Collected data

###

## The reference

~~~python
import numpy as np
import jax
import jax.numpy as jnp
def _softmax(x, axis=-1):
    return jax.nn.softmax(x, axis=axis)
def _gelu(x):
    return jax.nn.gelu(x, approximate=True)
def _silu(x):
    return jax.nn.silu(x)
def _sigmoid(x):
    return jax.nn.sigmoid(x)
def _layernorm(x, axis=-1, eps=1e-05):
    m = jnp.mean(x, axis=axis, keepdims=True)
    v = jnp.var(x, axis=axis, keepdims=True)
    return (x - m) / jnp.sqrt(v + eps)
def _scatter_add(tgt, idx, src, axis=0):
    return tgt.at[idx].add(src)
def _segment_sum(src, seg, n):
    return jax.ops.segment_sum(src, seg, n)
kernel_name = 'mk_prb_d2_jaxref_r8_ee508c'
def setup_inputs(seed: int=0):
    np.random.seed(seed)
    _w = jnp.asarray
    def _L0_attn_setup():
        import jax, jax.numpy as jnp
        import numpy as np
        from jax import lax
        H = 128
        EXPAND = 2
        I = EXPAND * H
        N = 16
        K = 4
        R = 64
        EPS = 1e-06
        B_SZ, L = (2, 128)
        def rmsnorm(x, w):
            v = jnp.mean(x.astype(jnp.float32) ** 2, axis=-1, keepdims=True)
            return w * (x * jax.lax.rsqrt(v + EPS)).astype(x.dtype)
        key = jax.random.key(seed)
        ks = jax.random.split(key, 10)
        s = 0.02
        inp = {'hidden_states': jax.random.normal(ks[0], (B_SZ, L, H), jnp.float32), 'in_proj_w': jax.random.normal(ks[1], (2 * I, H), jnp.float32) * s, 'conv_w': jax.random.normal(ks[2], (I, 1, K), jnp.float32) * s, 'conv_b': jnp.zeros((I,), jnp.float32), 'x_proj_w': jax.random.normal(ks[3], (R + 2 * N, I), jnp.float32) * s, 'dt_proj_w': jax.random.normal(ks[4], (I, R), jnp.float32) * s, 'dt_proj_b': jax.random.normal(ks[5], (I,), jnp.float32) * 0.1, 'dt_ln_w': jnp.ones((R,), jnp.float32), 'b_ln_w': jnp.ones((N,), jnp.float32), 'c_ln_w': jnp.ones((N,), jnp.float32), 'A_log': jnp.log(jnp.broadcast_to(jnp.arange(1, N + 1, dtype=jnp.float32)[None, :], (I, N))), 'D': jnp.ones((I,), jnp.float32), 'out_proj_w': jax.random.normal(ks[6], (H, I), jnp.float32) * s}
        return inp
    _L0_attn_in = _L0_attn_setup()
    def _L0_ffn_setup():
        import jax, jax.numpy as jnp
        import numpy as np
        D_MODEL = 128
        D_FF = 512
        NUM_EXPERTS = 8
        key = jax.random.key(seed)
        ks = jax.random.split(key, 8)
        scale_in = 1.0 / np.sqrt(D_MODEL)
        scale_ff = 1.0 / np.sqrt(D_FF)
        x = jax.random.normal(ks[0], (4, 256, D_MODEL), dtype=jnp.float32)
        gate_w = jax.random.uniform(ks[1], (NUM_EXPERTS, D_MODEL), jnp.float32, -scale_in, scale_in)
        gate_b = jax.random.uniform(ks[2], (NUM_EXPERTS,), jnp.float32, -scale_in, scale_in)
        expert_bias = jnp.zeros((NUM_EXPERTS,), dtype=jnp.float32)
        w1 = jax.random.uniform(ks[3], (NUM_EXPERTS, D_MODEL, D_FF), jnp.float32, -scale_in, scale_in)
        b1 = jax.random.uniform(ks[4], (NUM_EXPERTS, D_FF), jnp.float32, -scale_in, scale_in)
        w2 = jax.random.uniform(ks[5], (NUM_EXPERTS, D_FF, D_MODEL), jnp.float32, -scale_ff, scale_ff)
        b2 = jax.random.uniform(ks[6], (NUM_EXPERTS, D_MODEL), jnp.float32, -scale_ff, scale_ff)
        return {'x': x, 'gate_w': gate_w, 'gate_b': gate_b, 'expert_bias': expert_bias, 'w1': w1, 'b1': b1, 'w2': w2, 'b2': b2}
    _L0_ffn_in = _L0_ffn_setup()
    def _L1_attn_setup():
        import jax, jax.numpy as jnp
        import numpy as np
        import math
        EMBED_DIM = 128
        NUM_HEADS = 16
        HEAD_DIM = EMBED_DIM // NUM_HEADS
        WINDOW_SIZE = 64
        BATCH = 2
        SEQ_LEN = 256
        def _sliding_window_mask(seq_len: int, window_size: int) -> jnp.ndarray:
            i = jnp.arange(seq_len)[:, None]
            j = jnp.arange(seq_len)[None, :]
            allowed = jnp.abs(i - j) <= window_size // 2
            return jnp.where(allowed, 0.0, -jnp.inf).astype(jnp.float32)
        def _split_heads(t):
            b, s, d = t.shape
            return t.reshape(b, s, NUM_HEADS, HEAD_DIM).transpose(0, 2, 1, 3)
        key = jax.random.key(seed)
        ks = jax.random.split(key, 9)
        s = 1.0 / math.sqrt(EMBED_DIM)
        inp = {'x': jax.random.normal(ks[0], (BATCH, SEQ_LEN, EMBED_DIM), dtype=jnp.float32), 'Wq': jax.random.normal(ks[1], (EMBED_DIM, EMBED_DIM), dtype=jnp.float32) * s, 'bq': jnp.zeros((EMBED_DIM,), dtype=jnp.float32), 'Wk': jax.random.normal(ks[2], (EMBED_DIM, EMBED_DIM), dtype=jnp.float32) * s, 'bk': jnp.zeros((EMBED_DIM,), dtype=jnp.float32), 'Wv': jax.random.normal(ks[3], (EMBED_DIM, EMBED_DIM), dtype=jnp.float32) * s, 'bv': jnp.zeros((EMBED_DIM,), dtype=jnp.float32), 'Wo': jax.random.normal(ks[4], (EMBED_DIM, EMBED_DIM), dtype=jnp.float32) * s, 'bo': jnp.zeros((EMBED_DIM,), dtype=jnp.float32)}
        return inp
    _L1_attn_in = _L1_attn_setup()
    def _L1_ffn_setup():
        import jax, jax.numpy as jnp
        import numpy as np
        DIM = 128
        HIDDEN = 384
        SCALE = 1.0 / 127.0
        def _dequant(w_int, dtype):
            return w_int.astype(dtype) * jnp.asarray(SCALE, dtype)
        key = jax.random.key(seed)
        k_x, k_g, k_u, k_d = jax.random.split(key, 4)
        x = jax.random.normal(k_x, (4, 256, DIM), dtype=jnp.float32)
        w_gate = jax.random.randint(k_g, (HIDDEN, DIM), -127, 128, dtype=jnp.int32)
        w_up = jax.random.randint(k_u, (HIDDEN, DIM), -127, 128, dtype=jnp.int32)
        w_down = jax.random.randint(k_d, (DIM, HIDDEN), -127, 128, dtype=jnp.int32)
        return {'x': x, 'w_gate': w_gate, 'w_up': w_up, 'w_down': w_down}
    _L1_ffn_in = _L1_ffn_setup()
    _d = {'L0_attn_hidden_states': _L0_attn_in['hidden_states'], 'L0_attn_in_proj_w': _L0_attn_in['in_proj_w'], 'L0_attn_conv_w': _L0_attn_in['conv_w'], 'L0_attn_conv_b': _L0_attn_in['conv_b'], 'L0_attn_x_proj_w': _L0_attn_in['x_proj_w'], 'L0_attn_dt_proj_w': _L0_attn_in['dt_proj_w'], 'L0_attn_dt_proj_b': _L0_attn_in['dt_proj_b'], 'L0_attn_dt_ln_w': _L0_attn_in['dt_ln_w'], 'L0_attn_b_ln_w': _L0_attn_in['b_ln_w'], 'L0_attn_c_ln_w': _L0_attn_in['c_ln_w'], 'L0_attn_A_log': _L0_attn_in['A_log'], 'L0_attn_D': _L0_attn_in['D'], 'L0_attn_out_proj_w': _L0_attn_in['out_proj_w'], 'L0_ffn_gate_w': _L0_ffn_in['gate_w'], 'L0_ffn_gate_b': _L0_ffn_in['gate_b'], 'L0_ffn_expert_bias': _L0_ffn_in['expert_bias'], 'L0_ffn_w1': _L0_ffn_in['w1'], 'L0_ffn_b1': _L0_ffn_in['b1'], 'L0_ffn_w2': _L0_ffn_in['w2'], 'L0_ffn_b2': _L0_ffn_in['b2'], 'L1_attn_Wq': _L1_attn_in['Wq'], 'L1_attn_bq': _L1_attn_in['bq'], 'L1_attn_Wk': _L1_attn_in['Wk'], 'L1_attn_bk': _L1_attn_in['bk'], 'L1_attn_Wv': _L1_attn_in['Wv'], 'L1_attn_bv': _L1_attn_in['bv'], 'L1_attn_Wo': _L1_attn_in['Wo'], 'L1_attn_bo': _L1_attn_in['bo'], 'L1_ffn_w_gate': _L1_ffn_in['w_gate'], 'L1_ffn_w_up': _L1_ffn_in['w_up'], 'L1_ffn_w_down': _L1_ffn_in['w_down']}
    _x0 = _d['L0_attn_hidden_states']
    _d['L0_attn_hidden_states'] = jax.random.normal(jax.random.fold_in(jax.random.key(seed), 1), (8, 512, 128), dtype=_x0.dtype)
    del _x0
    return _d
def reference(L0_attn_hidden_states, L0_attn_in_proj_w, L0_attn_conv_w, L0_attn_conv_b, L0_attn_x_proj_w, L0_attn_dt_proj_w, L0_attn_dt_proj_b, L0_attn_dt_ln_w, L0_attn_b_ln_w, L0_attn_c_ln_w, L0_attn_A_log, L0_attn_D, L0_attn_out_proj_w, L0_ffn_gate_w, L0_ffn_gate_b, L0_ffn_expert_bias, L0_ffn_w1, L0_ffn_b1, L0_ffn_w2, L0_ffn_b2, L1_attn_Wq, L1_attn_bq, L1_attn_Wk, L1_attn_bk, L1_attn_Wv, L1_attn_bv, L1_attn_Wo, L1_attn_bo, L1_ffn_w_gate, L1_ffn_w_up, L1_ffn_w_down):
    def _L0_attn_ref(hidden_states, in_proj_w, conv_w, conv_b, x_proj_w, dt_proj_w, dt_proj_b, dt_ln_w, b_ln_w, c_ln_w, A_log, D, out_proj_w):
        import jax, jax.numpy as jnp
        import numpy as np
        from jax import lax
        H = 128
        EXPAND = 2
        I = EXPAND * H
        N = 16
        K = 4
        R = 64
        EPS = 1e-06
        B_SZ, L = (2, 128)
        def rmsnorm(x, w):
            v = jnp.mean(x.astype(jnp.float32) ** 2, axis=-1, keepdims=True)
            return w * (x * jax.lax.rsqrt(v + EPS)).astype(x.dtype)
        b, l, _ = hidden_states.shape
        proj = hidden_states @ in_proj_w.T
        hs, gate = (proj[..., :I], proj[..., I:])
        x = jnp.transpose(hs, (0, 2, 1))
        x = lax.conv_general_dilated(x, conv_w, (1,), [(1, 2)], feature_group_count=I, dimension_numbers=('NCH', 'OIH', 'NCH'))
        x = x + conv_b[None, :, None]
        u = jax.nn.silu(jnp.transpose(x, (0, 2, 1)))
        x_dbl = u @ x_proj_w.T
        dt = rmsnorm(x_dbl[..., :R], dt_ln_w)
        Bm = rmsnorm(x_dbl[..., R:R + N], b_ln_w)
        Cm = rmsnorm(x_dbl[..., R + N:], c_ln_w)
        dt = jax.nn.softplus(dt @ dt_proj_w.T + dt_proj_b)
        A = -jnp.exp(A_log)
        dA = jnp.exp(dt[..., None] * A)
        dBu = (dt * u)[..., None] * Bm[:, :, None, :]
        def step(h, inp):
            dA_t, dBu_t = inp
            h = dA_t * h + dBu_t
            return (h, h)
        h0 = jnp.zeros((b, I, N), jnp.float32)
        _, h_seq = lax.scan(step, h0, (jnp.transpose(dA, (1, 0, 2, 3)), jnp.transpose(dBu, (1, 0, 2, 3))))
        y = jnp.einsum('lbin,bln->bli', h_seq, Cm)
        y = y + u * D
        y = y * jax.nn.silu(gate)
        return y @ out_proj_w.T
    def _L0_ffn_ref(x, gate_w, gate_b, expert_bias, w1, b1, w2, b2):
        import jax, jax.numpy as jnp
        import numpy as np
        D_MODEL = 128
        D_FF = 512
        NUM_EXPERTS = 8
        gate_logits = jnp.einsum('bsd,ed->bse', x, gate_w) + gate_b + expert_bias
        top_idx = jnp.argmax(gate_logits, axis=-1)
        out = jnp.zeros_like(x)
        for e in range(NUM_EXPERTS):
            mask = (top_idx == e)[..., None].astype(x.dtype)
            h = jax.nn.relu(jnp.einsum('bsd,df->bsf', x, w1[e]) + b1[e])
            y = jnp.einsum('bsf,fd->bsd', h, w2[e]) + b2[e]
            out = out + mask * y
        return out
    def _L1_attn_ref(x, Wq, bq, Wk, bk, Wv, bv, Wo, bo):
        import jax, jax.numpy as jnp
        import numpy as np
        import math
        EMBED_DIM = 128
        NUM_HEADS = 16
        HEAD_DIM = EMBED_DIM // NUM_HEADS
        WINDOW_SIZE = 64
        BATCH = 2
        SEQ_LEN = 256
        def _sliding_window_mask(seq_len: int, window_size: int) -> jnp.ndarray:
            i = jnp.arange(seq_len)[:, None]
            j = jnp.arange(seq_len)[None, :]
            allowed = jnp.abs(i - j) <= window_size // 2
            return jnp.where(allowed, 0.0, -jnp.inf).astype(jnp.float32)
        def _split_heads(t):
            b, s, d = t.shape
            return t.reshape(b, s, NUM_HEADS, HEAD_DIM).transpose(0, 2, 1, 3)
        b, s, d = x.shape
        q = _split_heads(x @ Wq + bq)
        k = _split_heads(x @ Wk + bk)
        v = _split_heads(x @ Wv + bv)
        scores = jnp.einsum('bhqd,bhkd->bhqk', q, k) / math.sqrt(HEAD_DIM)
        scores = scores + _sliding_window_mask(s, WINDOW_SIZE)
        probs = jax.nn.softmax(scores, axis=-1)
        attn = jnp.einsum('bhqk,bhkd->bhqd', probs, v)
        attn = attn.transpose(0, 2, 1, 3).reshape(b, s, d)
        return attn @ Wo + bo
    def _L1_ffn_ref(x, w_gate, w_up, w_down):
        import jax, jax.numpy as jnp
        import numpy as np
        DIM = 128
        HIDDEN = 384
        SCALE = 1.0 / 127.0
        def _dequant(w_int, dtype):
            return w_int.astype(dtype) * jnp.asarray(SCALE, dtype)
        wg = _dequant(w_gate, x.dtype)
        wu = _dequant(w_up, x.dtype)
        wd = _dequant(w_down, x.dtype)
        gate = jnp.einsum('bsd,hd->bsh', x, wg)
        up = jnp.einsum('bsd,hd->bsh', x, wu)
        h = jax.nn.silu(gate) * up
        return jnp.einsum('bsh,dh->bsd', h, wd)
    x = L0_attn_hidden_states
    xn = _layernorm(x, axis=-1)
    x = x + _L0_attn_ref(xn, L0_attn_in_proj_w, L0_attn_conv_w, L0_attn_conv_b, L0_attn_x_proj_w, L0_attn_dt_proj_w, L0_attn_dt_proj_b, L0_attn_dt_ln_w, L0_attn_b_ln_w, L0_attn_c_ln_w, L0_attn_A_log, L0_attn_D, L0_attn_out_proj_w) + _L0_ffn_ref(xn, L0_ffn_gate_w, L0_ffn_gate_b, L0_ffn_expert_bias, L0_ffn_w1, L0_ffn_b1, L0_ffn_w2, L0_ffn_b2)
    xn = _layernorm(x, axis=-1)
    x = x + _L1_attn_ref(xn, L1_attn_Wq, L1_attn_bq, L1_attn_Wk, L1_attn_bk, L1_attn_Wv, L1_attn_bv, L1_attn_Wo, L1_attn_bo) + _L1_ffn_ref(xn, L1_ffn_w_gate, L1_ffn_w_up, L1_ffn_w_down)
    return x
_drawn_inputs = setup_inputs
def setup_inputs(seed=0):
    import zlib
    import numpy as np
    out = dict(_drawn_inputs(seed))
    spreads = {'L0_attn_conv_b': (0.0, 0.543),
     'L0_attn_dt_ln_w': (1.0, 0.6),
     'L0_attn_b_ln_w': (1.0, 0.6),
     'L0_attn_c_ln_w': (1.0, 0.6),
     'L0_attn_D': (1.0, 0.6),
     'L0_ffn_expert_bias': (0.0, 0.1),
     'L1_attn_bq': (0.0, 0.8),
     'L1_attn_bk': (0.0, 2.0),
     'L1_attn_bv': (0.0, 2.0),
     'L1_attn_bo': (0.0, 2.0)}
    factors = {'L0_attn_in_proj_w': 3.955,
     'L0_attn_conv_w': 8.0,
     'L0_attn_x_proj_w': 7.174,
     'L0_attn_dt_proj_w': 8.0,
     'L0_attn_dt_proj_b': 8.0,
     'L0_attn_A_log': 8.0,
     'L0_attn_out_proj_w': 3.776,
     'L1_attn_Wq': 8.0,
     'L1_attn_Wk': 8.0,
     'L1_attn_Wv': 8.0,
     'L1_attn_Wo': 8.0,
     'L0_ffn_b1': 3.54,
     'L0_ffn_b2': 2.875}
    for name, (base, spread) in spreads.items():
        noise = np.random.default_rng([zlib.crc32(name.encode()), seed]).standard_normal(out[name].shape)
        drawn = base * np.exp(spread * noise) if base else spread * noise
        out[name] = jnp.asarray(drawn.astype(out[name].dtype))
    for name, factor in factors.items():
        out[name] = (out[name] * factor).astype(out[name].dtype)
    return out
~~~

###

*TRY IT*. Filter the entries down to the lines holding the string "bhqd". Copy each of those lines.

*SOLUTION TO THE PROBLEM*.
        scores = jnp.einsum('bhqd,bhkd->bhqk', q, k) / math.sqrt(HEAD_DIM)
        attn = jnp.einsum('bhqk,bhkd->bhqd', probs, v)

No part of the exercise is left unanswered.